Here is a direct but compelling reading of the Elgar Cello Concerto, one that bares the work’s soul without necessitating a dry handkerchief. Its immediacy is in no small part due to the Pentatone recording, closely balanced, but in the warm and generous ambience of the Victoria Hall in Geneva. Listening in surround, it’s a very satisfying wash, with Johannes Moser slightly left of centre and projecting into the listening space, the Orchestre de la Suisse Romande layered behind him but not getting lost in the acoustic. It’s one of the best SACDs I’ve heard in this respect, also expunging memories of the often wiry OSR sound in Ernst Ansermet days when Decca, however admirably, made it one of their European trademarks.
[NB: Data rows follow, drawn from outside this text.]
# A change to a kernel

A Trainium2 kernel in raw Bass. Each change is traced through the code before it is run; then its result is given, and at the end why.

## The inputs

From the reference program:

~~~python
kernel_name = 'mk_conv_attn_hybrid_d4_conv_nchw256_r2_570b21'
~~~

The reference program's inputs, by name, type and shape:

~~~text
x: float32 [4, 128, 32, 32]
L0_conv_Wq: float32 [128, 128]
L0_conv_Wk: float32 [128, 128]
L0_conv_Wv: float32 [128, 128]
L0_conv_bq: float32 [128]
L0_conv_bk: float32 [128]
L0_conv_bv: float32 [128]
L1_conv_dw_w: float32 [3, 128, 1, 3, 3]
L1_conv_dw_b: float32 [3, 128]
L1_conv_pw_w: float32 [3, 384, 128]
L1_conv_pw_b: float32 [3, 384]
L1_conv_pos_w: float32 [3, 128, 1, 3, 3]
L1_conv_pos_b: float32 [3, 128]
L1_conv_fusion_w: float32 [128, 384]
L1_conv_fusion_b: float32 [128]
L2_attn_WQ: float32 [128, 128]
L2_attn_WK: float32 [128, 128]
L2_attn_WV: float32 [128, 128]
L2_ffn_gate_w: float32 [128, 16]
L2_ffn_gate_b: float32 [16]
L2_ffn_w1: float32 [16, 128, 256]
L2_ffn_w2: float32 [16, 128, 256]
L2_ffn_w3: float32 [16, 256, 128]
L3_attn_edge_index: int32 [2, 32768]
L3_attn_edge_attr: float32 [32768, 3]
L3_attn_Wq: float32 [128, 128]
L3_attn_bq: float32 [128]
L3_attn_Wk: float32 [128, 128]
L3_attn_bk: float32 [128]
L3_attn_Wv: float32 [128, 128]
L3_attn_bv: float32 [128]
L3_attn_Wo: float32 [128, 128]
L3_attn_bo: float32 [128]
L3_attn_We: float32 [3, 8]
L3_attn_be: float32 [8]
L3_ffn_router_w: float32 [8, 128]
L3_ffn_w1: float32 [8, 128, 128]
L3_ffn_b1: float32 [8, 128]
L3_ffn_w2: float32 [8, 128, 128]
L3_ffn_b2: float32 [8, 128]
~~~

Moser couldn’t make a better start to the concerto, the opening chords commanding attention to the music that is to follow. The big tune arrives and ascends to the first orchestral climax which sets the scene for dialogue throughout the concerto; it is dynamic, dramatic and vital, avoiding the nostalgic overload which so often can cloud this work. Andrew Manze keeps to his recent form in providing support that is keenly aware of the composer’s feelings but without injecting his own – the sentiment, you feel, is all Elgar’s. Moser likewise keeps the narrative free of indulgence, the second subject a delicious interplay between soloist and orchestra. The dialogue, much brisker, continues in the second movement, a cleansing tonic before the aching beauty of the Adagio, Moser telling it all in glorious and graceful tone. The finale is the emotional roller-coaster it should be – drama, melancholy, and the return of the signature themes – bringing the work back to its opening statement and, so it seems, perfect symmetry. Again, Moser and Manze just go with the spirit of the music rather than getting lost in it, balancing its emotional thrust with the intellectual force of its creator.

The same approach informs the Tchaikovsky Rococo Variations and shorter works, clear-headed but sensitive and impeccable musicianship bringing justly satisfying results. For the variations, Moser plays the original version rather than the oft-performed Fitzenhagen edition, which along with reversing several changes also restores their ordering. He’s not alone among recent interpreters in his choice, Jamie Walton on Signum, say, also opting for the original version. Moser’s full expressive beauty is brought to bear on the gentler Nocturne and Andante Cantabile, and if the mood of luxuriant repose seems to be taking over, his quicksilver dexterity in the concluding Pezzo Capriccioso then recalls the second movement of the Elgar, rounding off the programme in spirited style.

So where do the Moser/Manze performances sit? In the top echelon, I suggest, but without displacing any of the other contenders. Great works such as the Elgar can withstand a wide range of interpretation, from the rapt intensity of du Pré/Barbirolli or the cooler but aristocratic Tortelier/Boult in earlier stereo days, to the more recent accounts by Stephen Isserlis and Sol Gabetta, among others. Neither would Moser displace Rostropovich in the Tchaikovsky, but would surely sit beside him, having the added virtues of superb accompaniment, fine sound, and last but not least an account of the work’s original version. As a pairing, the Elgar concerto and Tchaikovsky variations is a relatively common one, but apart from Tortelier’s coupling on a budget Alto CD (not with Boult), currently available competition appears limited* to Jean-Guihen Queyras on HM, who includes two Dvorák makeweights. He uses the Fitzenhagen edition of the Tchaikovsky and his disc, compared with Moser’s, is without the features of SACD.

Bottom line, then: in the top echelon for both major works and, as a combination, probably unbeatable when the sound is also factored in.

Des Hutchinson


*The Mischa Maisky coupling on DG is still available through ArkivMusic and Presto as an in-house reissue.